Handle State Transitions through Events in a Finite State Machine with XState

Instructor: [00:00] Conceptually, a simple state machine is an object that contains a state's property that enumerates all the possible and hence finite states of a system and an initial property to define our initial state. To create a machine using xstate, we first import the machine constructor from the library.

[00:19] Next, we're going to create a machine instance by configuring it. Let's create a machine for an elevator. An elevator, and by this I specifically mean the box part contained in an elevator shaft that you and I stand in and remain awkwardly silent for the duration of the trip as three possible states.

[00:38] It can be stopped, it can be moving up, or it can be moving down. Our elevator will be initialized with the state of stop. I left our states empty for the time being just to show their enumeration.

[00:52] In order for our machine that work though, we have to add transitions in the each one of our states using the ON property. Our transitions define how we move from one state to the next.

[01:03] For example, an elevator that is stopped can only transition into moving up or moving down. To do this, we create the ON property, we make an object, we define our event names, and by convention we capitalize these, and the value is the key of our next state.

[01:22] To finish outer elevator, an elevator moving up can only be transitioned into being stopped or moving down. An elevator moving down can only be transitioned into being stopped or moving up.

[01:34] Now that, we've defined all the possible transitions in our machine. Let's create a function that allows us to send events to our machine and log out the current state.

[01:44] Now, a state machine doesn't actually store a state. It simply defines an enumerated state. We need to save our state elsewhere. To do this, I'll create a variable called current elevator state.

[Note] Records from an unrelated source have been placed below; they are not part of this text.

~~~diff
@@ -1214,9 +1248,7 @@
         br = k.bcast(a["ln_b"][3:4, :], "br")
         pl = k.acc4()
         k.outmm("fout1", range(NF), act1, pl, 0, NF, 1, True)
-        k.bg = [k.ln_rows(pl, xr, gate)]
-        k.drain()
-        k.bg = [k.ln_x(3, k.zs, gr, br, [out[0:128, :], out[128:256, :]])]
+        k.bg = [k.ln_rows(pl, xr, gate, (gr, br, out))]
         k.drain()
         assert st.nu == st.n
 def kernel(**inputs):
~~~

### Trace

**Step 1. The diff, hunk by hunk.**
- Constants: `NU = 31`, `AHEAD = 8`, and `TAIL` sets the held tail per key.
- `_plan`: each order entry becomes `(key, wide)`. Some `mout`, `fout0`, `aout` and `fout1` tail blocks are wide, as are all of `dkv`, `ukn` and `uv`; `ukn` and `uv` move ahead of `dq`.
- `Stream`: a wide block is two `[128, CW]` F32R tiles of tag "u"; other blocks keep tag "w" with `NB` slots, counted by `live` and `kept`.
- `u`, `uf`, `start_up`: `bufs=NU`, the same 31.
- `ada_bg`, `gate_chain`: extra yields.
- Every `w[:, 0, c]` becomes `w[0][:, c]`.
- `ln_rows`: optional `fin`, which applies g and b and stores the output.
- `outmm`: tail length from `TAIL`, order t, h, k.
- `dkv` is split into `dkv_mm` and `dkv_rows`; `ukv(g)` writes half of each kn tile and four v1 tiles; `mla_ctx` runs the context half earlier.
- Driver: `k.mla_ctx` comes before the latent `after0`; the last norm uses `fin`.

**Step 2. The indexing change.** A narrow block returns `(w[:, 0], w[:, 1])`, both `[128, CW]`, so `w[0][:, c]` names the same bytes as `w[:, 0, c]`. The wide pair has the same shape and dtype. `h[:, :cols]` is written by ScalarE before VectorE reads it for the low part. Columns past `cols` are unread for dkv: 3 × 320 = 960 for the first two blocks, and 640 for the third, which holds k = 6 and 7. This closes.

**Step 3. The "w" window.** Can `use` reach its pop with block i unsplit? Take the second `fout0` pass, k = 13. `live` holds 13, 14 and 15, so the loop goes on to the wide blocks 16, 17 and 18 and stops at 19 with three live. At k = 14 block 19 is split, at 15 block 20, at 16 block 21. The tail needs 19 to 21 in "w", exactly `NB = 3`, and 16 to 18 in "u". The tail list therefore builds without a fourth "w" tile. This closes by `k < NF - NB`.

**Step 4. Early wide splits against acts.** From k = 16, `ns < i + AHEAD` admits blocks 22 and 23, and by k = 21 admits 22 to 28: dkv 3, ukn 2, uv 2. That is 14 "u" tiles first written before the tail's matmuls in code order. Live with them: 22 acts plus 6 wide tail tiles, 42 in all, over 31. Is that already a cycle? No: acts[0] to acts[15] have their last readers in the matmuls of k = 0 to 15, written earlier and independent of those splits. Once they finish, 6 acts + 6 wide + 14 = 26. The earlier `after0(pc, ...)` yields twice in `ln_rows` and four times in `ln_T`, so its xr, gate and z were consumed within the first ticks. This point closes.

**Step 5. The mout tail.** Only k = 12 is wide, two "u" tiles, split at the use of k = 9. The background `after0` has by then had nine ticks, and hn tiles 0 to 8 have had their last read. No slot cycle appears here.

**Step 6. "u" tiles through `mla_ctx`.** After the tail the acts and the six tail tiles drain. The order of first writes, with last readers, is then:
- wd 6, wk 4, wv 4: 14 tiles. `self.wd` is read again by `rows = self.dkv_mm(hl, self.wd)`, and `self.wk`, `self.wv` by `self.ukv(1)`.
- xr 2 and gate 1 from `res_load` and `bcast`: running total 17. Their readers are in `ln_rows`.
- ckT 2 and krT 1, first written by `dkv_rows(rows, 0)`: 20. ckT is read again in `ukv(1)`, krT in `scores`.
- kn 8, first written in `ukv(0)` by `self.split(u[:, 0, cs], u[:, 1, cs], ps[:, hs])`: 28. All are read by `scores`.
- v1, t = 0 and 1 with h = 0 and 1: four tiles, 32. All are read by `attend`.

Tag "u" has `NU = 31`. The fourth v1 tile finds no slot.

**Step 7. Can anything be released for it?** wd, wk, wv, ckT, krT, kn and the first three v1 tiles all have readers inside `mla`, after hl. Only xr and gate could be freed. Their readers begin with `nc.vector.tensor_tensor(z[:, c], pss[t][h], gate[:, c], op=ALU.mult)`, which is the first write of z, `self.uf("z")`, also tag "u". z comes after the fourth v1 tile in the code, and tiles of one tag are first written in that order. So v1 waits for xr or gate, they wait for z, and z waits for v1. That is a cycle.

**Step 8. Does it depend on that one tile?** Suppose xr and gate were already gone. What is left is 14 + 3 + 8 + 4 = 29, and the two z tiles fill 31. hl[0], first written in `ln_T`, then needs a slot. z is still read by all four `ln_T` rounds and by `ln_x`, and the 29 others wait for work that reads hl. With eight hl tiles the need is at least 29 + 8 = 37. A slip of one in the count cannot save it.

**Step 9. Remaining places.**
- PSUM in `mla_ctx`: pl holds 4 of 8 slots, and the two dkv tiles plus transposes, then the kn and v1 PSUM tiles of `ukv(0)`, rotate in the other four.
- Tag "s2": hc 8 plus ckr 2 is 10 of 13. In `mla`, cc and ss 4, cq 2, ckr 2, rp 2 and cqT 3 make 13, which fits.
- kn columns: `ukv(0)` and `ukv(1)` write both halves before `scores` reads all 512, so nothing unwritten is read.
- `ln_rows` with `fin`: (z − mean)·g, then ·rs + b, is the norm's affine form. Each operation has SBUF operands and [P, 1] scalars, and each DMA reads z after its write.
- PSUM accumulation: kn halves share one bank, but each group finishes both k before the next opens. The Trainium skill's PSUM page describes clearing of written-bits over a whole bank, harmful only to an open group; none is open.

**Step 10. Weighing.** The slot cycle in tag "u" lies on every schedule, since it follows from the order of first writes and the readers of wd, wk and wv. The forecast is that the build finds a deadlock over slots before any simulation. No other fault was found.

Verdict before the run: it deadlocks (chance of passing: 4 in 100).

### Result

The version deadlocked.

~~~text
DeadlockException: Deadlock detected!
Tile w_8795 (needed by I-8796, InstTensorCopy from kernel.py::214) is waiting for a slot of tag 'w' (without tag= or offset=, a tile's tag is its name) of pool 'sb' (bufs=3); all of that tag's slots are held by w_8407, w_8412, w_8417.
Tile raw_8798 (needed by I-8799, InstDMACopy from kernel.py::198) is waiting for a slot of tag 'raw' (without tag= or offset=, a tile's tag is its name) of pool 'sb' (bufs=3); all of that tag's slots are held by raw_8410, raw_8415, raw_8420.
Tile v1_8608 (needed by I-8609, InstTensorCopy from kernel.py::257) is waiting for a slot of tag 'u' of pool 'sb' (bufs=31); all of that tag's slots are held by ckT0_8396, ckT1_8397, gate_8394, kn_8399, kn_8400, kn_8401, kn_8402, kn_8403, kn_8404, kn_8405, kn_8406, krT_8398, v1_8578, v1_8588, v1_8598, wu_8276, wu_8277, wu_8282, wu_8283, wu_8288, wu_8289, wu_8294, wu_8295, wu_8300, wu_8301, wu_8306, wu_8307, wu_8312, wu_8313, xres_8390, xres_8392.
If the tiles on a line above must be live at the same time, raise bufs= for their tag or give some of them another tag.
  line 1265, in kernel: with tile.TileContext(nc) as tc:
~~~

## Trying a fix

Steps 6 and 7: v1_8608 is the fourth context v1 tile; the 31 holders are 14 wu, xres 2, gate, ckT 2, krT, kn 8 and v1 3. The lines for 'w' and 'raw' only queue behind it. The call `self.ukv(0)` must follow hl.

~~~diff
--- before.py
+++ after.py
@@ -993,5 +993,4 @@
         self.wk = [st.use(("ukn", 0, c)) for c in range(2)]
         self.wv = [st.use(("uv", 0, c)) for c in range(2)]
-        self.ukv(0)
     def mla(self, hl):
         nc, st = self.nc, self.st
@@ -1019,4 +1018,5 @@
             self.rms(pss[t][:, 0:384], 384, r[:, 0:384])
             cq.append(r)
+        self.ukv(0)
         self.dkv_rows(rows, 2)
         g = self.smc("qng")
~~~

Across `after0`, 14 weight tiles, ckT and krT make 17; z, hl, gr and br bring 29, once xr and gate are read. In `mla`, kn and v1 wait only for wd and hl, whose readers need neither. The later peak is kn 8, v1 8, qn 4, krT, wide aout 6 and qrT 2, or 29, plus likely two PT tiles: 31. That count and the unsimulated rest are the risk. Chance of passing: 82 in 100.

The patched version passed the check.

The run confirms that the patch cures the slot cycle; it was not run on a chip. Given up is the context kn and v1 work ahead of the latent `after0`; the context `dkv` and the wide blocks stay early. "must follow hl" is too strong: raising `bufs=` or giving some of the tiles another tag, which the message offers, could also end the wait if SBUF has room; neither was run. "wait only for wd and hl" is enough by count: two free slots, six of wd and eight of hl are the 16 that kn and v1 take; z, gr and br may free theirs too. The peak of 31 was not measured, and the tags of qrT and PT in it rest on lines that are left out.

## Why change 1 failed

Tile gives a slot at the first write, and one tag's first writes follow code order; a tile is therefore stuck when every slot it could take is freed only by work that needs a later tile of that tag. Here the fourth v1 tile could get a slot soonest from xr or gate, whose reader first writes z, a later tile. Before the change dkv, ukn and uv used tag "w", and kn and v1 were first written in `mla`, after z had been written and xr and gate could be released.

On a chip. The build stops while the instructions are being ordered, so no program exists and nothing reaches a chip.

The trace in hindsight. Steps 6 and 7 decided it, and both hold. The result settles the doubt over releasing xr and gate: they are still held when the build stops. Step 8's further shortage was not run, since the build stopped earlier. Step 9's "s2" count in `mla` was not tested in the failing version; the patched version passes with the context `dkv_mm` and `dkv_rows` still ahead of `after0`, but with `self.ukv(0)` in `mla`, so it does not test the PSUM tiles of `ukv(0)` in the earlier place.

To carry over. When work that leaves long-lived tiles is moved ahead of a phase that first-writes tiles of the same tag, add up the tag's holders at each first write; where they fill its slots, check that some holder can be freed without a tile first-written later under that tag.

[01:57] I'll set to the initial state of our elevator. Now, I'll create a function that receives an event as an argument and uses the transition method on our machine in order to fire that transition.

[02:09] Transitions are pure function. We need to handle the state as its first argument and the event as the second argument. Lastly, we'll log out our current state after the transition has happened.

[02:21] Now that, we have our function. Let's use it a few times. Let's move our elevator up, down, and then stop it. Let's log this out in the terminal and see that our states updated.

[02:35] We'd see we move from a stop to an up state in the first one, from up to down in the second, and from down to stop in the third. Now, this doesn't prevent us from sending events that don't exist as possibilities in our machine like so.

[02:51] If I log this out, we'll see that the state doesn't change. See that in the fourth one, it remained in a stopped state. xstate machines provide as an option that put them into strict mode.

[03:02] What this would do is throw an error any time we try to send an event that's not one of the enumerated possibilities of the current state. Let's go up to our machine and put it in the strict mode, save it, and we'll come back down.

[03:16] When we run this in our terminal, we'll see that an error is thrown. If we scroll up a bit, we could see that it threw an error on our fourth one, and that error was machine, machine does not accept event foo.

[03:29] This points us to one more property we can add to our machines. This property is derived from the key property of our machine. By default, it's machine in parentheses, but we might want to give our machines a better names, so that we can identify it more easily an error messages.

[03:46] I'm going to go up to the top again. I'm going to give it a key property of elevator. We'll save this. We'll clear a terminal. Make it a little bit easier to read. Then, we'll run our file once more and see as somewhat better error message.

[04:02] Scrolling up and we see error machine elevator does not accept event foo.